A brand character can become one of an organisation's most valuable long-term assets, but only when it is built around a clearly defined purpose. The most successful characters solve communication problems, build recognition through repeated use and become more valuable over time. The question isn't whether to create a character. It's what job that character needs to perform.

Key takeaways
  • Every successful brand character begins with a clearly defined job.
  • Characters create the greatest value through consistent, repeated use.
  • Organisations that communicate regularly with the same audience often see the strongest long-term return.
  • A brand character is a long-term business asset, not a campaign execution.
  • Effective characters are designed around business objectives, not appearance.

Start with the job, not the design

One of the biggest mistakes organisations make is designing a character before defining the role it needs to perform.

A character is not the objective. It's a communication asset.

Like any business asset, its value depends entirely on the contribution it makes to the organisation.

At Brandbornn, every project begins with a simple question:

What job will this character do?

That job might be helping customers recognise the brand more quickly, making complex information easier to understand, improving employee engagement, encouraging safer behaviours or creating consistency across every campaign.

Once the objective is clear, the character can be designed to perform that role consistently wherever it appears.

Everything else — personality, appearance, tone of voice, animation and storytelling — is built around that purpose.

Where characters create the greatest value

Brand characters become more valuable every time people encounter them.

Unlike campaign creative, which is often replaced after a few months, a character builds recognition across years of communication. Every appearance reinforces the one before it.

Organisations often create the greatest value from characters when they communicate repeatedly with the same audience. That might include ongoing marketing campaigns, product launches, customer education, internal communications, training, compliance programmes, events or digital content.

The principle is always the same.

Recognition compounds over time.

Instead of introducing a new visual device for every initiative, organisations invest in a single communication asset that becomes increasingly familiar, trusted and memorable.

Internal and external opportunities

Many people associate brand characters with advertising. Increasingly, some of the greatest opportunities are inside organisations.

Employees receive a constant stream of information. Important messages compete for attention and are easily forgotten.

A well-designed character provides continuity across all of those communications. The same character might welcome new starters, explain organisational change, support compliance training, encourage safer behaviours and promote wellbeing initiatives.

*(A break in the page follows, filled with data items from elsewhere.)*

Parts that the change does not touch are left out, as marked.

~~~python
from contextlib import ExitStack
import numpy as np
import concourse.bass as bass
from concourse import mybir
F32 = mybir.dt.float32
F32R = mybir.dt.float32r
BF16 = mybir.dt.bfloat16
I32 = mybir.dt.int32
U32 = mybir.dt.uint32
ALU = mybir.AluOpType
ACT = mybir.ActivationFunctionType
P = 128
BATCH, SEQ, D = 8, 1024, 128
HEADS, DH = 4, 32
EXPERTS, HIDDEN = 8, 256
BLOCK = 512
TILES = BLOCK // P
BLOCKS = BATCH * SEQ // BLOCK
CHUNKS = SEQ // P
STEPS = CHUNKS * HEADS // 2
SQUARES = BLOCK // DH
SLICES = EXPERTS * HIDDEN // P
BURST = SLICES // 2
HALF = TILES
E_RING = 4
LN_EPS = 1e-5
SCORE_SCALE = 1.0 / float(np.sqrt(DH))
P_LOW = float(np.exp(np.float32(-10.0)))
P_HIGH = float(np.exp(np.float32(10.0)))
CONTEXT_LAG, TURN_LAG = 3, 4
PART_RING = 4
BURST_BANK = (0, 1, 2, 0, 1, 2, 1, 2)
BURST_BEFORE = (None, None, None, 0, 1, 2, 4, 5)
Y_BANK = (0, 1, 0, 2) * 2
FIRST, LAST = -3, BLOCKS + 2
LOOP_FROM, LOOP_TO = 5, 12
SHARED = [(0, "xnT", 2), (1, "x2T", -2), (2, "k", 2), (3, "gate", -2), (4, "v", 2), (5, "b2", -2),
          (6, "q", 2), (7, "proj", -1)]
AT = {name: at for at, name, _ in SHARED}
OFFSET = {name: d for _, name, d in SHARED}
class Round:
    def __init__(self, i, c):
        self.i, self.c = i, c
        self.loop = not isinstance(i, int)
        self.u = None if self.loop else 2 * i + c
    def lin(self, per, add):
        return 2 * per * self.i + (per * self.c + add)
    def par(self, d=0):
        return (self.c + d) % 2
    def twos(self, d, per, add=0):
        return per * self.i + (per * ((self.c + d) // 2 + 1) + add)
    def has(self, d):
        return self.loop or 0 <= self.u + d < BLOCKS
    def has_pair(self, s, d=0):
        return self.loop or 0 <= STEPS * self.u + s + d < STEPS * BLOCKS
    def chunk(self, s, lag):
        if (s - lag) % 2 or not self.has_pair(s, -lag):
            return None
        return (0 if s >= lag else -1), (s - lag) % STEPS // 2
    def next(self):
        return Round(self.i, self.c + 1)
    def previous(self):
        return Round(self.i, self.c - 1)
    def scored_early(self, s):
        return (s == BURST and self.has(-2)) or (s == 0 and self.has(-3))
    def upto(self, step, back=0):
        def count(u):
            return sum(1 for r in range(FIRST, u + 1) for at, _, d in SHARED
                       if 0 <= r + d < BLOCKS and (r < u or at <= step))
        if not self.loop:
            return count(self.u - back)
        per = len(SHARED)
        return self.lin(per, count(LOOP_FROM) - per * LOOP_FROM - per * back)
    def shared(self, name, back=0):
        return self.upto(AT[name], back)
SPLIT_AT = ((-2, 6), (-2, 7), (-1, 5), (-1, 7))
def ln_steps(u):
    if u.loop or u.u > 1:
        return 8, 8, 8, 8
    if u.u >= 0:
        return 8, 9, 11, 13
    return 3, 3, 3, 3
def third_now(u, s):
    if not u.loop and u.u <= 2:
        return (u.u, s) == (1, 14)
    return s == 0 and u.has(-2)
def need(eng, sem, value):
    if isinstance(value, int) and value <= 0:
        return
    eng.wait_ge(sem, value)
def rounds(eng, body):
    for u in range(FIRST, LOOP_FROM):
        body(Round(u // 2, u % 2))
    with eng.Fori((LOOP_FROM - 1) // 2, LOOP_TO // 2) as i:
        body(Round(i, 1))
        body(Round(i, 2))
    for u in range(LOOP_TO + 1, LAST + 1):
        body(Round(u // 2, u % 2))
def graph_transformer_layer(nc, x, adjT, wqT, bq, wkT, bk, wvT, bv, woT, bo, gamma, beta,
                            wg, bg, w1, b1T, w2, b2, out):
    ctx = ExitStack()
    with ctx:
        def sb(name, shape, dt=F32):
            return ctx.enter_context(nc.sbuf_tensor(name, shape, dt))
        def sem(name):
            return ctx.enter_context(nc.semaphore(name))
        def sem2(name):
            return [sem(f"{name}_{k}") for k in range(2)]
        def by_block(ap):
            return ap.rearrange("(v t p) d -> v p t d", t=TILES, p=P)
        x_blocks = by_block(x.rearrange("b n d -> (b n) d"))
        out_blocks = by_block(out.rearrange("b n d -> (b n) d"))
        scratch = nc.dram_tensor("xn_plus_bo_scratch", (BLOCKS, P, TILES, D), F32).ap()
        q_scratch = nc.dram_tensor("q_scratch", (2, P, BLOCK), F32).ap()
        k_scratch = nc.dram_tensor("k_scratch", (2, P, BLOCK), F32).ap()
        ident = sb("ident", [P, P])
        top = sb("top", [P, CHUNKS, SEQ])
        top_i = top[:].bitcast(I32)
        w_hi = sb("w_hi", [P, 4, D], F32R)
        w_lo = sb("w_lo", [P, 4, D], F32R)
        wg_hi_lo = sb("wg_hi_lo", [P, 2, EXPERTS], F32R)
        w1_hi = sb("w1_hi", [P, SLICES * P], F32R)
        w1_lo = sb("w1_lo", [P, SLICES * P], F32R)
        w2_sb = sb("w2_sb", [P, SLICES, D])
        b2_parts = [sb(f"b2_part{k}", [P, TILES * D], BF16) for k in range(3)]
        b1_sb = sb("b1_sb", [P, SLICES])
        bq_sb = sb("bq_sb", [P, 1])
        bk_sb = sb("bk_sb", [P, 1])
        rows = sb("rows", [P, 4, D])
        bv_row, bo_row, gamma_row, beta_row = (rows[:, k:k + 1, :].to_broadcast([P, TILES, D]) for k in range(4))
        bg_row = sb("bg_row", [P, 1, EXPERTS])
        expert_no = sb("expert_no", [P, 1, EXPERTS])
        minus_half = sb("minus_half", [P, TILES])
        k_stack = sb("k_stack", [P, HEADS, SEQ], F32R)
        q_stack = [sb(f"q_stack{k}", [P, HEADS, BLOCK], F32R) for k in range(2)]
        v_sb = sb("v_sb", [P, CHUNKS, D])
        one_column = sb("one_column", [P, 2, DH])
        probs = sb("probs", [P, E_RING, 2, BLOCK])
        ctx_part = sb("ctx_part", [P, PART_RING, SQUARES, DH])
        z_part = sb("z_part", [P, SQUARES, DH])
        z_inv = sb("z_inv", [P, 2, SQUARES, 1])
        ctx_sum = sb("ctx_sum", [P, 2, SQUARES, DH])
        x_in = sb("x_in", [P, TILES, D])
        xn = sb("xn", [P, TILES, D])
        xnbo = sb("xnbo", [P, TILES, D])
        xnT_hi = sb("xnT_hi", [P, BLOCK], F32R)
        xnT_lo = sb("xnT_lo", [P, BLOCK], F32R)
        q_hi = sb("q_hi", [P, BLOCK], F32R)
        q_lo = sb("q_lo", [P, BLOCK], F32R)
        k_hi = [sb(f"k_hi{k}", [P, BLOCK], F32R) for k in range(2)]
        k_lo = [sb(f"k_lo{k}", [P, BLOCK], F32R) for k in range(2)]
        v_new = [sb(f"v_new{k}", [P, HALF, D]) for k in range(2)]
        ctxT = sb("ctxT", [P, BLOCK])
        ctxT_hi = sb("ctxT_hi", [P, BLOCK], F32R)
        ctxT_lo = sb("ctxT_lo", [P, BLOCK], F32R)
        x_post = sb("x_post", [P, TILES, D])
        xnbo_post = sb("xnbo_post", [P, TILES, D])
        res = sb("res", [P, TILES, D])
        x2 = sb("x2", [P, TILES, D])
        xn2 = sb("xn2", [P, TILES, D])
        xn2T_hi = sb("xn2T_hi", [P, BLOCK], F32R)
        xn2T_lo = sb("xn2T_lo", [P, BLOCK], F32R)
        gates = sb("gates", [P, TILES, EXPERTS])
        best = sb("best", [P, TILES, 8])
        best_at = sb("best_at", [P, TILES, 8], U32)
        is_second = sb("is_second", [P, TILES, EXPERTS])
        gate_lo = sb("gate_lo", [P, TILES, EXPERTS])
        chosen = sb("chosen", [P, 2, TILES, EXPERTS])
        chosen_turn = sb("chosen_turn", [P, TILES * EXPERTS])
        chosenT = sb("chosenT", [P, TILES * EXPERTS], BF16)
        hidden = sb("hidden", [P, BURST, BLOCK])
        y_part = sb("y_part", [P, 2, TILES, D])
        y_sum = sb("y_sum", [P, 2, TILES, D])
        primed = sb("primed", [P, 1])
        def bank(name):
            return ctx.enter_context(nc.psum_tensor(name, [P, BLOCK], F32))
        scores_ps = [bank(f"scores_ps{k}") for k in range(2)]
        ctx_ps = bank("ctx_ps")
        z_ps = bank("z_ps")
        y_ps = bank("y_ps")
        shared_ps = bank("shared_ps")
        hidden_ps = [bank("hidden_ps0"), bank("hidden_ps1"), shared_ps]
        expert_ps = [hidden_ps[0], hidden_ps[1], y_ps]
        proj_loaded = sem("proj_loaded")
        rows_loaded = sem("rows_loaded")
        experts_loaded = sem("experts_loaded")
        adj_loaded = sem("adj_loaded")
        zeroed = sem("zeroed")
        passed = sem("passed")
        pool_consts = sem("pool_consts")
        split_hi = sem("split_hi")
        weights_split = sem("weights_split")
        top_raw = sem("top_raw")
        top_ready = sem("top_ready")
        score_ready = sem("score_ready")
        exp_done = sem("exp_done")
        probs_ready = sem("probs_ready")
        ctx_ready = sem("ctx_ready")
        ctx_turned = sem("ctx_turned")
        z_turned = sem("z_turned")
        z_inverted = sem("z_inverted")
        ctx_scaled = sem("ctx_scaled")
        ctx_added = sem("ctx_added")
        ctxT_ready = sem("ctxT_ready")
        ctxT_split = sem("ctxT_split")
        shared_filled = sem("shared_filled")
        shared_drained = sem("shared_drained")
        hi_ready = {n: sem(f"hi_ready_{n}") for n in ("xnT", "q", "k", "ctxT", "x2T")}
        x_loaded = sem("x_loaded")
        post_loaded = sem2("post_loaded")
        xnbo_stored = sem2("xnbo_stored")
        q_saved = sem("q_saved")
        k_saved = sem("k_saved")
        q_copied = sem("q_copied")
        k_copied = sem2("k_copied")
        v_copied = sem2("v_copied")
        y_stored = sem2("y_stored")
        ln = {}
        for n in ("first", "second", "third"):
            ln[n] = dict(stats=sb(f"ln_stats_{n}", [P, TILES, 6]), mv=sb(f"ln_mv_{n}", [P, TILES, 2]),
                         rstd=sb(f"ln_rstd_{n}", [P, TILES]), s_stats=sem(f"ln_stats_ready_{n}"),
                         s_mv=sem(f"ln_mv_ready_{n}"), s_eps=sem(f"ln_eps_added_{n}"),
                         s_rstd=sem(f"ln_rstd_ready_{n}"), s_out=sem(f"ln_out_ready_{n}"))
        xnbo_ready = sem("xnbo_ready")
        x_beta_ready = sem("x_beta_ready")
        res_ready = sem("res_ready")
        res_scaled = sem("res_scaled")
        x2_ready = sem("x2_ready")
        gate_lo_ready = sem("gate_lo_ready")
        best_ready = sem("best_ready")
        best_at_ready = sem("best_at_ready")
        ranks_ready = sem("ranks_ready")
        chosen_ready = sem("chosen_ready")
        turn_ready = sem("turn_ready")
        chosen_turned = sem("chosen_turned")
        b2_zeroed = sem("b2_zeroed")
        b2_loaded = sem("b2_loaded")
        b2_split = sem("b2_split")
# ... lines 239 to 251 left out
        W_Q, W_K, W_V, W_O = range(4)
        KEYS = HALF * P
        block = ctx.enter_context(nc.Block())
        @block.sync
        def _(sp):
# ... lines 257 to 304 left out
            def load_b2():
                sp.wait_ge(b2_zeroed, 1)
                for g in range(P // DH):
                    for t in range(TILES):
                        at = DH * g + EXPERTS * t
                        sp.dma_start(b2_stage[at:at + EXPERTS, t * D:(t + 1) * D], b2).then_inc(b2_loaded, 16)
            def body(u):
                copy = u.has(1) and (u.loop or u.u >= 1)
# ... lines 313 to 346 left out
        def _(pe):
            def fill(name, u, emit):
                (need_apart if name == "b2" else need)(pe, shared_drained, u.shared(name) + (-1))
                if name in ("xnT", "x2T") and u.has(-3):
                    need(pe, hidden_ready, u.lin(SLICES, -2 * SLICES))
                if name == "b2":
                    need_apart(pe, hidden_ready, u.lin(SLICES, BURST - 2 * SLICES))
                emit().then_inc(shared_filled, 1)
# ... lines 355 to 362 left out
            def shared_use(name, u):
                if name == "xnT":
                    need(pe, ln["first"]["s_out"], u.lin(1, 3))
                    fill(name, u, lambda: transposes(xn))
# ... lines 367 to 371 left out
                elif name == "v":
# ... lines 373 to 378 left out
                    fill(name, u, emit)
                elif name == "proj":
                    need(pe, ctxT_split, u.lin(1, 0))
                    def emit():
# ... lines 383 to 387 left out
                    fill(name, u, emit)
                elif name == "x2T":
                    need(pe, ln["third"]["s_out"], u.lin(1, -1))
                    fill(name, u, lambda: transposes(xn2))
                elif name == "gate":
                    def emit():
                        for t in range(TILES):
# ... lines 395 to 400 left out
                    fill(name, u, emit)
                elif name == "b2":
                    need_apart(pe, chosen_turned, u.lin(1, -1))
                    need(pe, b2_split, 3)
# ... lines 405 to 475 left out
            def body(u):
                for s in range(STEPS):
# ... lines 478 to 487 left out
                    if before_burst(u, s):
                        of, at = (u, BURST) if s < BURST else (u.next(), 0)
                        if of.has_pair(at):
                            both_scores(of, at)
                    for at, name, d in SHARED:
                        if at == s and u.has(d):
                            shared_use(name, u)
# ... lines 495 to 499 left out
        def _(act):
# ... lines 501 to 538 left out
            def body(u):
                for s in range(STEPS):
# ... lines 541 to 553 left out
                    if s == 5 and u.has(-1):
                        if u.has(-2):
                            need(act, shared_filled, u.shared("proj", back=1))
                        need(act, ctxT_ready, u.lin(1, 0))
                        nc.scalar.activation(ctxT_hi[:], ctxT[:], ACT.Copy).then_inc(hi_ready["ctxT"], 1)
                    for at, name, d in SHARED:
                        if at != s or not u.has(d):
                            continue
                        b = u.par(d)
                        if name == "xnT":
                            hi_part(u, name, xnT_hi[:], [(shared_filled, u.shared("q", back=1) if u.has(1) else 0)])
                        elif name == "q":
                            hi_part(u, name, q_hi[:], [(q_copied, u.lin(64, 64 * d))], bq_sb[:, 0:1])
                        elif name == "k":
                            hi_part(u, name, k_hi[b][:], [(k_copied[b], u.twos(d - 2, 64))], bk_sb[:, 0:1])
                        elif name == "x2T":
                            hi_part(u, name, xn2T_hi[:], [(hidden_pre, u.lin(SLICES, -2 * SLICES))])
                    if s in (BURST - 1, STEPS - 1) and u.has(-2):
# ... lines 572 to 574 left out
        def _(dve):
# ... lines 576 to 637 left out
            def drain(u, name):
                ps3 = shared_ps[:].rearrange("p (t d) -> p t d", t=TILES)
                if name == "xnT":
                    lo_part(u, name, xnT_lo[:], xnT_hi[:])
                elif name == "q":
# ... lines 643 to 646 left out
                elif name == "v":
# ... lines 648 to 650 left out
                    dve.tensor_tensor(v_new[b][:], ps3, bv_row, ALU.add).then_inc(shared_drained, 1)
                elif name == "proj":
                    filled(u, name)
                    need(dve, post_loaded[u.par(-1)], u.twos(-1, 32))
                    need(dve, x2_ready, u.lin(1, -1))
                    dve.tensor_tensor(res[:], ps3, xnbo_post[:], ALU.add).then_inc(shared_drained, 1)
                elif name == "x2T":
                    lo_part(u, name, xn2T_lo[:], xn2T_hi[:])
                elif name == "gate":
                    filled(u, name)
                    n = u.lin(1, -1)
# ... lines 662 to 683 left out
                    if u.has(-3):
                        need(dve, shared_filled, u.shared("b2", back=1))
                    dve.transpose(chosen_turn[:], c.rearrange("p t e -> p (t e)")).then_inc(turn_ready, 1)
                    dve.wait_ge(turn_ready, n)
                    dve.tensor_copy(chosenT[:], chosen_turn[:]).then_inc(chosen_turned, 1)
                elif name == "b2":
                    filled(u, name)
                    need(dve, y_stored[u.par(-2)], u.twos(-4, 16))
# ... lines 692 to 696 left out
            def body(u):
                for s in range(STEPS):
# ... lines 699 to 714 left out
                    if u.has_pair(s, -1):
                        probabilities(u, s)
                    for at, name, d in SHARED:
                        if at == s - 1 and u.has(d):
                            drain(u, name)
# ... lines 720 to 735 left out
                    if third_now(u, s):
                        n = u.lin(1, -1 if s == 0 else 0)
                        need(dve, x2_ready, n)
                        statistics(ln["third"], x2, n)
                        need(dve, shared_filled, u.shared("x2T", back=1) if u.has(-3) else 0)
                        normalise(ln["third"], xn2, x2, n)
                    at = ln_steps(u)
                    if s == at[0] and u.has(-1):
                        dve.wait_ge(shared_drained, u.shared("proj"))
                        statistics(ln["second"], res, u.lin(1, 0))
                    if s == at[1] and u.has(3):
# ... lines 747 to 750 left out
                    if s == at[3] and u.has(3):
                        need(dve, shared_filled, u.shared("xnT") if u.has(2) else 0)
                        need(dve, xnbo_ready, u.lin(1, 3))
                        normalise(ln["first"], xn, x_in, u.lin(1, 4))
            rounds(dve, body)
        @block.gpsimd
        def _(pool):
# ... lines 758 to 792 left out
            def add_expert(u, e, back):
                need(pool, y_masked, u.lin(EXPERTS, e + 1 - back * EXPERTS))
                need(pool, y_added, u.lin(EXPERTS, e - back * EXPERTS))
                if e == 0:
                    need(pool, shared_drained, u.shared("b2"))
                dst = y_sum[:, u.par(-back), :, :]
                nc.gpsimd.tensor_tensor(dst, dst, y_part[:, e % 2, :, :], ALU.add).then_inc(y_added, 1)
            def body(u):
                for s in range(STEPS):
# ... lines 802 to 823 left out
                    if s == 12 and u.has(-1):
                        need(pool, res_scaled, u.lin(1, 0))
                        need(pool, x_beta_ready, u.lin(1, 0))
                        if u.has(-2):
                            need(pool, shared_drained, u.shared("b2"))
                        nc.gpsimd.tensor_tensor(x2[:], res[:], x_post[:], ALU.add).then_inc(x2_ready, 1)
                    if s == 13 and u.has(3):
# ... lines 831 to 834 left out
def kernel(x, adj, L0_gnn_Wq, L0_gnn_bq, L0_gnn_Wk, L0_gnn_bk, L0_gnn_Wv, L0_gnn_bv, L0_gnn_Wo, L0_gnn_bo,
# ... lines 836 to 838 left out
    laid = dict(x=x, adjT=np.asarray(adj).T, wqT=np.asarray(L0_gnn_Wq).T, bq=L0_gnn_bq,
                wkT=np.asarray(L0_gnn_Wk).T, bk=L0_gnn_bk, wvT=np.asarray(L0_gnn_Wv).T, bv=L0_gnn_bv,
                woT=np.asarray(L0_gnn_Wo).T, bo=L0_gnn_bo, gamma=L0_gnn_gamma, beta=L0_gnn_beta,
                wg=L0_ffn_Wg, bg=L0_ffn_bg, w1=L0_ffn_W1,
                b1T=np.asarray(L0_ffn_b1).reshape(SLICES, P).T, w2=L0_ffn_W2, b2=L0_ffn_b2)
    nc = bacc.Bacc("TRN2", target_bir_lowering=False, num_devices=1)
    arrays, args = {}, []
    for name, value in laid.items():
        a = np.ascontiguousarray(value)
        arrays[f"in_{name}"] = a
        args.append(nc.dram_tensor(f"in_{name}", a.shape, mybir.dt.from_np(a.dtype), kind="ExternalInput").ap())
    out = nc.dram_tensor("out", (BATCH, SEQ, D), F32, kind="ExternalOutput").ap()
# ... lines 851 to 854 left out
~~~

Because employees encounter the same character repeatedly, recognition develops naturally. The audience already knows who is communicating, allowing each new message to build on the trust established by the last.

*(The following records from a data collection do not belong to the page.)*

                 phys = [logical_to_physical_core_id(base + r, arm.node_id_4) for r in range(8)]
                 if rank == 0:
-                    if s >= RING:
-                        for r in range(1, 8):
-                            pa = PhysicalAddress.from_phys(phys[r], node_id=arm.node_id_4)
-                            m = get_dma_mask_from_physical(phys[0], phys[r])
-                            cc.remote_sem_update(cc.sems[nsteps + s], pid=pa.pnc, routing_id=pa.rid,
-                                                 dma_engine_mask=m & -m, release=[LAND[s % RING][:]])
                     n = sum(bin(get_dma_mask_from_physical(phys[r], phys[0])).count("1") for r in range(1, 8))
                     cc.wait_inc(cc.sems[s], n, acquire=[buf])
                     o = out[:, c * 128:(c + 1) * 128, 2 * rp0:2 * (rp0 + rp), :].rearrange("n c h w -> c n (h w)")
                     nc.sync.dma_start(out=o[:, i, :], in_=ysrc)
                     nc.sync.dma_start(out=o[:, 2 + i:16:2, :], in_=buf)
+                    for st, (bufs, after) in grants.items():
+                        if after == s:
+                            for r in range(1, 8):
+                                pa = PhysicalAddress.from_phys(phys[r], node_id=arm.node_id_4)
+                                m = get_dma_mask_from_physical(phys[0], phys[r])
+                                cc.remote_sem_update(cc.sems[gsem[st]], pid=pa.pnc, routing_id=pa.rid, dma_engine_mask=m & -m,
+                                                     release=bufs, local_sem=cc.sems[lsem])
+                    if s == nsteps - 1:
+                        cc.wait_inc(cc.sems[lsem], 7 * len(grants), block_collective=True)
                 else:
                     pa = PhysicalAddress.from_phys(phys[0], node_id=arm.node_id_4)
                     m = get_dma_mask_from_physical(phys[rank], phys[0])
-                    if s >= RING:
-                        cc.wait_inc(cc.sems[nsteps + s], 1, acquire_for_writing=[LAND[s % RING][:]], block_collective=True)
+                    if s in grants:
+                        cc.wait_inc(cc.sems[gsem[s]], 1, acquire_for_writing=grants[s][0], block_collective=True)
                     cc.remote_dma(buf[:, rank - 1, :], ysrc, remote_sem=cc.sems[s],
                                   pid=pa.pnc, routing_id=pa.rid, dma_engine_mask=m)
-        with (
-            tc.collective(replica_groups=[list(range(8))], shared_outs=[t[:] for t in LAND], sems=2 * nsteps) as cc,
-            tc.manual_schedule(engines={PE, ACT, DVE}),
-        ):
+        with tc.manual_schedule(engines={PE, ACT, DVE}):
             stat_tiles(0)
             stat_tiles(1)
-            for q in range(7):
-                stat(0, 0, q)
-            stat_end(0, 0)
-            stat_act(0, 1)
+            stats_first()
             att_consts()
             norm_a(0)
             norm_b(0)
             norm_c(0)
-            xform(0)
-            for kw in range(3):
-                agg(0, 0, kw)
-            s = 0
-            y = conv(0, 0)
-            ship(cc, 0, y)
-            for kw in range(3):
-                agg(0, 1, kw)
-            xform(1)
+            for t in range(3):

Externally, the same principle applies.

A character can appear across websites, presentations, social media, advertising, events, video, animation, packaging and customer communications without needing to rebuild recognition every time.

This is why Brandbornn treats characters as long-term business assets rather than individual creative executions.

Characters become more valuable through consistency

The real return on a brand character comes from consistent use.

Every campaign, presentation, product launch or internal initiative strengthens the recognition that already exists. Instead of creating awareness from the beginning each time, organisations continue investing in an asset that audiences already recognise.

This is why consistency matters so much.

Successful characters aren't reinvented every year. Their personality, behaviour, visual identity and purpose remain consistent while the stories and situations around them continue to evolve.

Like any valuable brand asset, their value grows through repeated use.

Common misconceptions

One of the biggest misconceptions is that brand characters only belong to consumer brands.

Today they're used across technology, healthcare, financial services, manufacturing, education, utilities, professional services and the public sector.

The industry changes.

The communication challenge doesn't.

Whenever an organisation wants people to recognise, understand and remember information more effectively, a well-designed character can become a powerful communication asset.

The questions to ask first

Before any creative work begins, answer these five questions.

What job will the character perform? A clear purpose shapes every creative decision that follows.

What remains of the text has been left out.